• Description of the task
The answer must be a single number: the count of lines below that contain the string "pool".

(Source material Opens)

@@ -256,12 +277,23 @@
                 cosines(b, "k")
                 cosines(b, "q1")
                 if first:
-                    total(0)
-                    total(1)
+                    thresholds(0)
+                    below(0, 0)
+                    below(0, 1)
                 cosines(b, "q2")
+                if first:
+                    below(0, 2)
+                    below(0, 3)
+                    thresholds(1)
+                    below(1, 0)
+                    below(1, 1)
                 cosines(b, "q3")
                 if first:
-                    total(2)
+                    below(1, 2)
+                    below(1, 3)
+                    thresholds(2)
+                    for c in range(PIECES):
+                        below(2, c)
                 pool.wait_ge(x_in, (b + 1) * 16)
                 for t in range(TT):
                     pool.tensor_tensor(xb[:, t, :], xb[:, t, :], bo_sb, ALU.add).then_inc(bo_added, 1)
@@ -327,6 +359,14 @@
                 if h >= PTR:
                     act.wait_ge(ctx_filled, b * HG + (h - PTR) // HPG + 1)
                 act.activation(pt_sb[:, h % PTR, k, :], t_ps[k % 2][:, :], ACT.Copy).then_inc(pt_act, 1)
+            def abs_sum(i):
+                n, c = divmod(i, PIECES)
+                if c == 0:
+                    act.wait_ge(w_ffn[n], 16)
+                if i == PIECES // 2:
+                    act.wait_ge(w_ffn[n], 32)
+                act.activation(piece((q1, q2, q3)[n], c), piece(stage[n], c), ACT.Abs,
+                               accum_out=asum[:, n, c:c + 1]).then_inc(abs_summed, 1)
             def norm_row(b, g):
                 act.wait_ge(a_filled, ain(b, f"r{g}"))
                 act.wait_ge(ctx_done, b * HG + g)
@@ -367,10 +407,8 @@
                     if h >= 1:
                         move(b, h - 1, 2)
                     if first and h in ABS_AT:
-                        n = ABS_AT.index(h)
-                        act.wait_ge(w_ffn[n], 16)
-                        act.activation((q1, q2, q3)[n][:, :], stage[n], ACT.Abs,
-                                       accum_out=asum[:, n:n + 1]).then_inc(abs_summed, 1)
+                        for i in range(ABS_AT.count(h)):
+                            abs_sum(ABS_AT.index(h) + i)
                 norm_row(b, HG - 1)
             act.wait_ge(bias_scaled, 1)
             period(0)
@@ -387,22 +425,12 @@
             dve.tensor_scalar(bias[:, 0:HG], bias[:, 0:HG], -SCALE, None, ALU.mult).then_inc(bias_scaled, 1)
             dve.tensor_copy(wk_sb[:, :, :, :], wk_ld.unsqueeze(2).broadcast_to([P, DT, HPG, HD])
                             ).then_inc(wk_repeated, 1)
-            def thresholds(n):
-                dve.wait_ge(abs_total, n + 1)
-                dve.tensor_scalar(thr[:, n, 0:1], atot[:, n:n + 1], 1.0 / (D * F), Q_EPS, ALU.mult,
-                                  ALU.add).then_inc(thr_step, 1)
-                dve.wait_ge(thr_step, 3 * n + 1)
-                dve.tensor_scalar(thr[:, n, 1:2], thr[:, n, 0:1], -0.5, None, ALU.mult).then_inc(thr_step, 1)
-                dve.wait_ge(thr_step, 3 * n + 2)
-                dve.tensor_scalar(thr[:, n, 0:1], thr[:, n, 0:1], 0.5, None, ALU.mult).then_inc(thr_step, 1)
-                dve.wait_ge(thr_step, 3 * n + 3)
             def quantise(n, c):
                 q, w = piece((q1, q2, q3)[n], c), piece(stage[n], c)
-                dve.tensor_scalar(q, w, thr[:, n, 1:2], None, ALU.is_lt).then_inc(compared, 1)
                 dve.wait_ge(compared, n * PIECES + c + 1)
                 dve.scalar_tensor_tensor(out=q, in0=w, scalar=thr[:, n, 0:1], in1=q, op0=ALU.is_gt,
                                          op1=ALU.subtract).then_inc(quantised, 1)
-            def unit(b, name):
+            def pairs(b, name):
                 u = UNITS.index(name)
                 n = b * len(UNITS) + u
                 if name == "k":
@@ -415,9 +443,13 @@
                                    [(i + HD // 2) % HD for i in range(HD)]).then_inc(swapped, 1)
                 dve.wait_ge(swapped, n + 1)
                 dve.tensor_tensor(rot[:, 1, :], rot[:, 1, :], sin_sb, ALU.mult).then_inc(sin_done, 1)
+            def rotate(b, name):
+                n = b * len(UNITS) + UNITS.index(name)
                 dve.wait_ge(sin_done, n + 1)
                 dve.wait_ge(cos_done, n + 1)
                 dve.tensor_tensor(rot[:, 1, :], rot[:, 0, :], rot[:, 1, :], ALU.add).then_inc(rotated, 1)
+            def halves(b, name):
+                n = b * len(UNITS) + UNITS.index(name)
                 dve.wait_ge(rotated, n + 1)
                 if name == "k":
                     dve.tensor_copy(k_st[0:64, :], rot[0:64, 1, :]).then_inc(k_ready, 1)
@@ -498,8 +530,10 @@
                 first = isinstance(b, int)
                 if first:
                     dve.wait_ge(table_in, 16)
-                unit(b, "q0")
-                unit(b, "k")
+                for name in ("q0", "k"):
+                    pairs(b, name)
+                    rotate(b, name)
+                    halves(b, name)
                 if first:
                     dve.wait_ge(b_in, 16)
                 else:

(Source material Closes)

• Solved exercise
2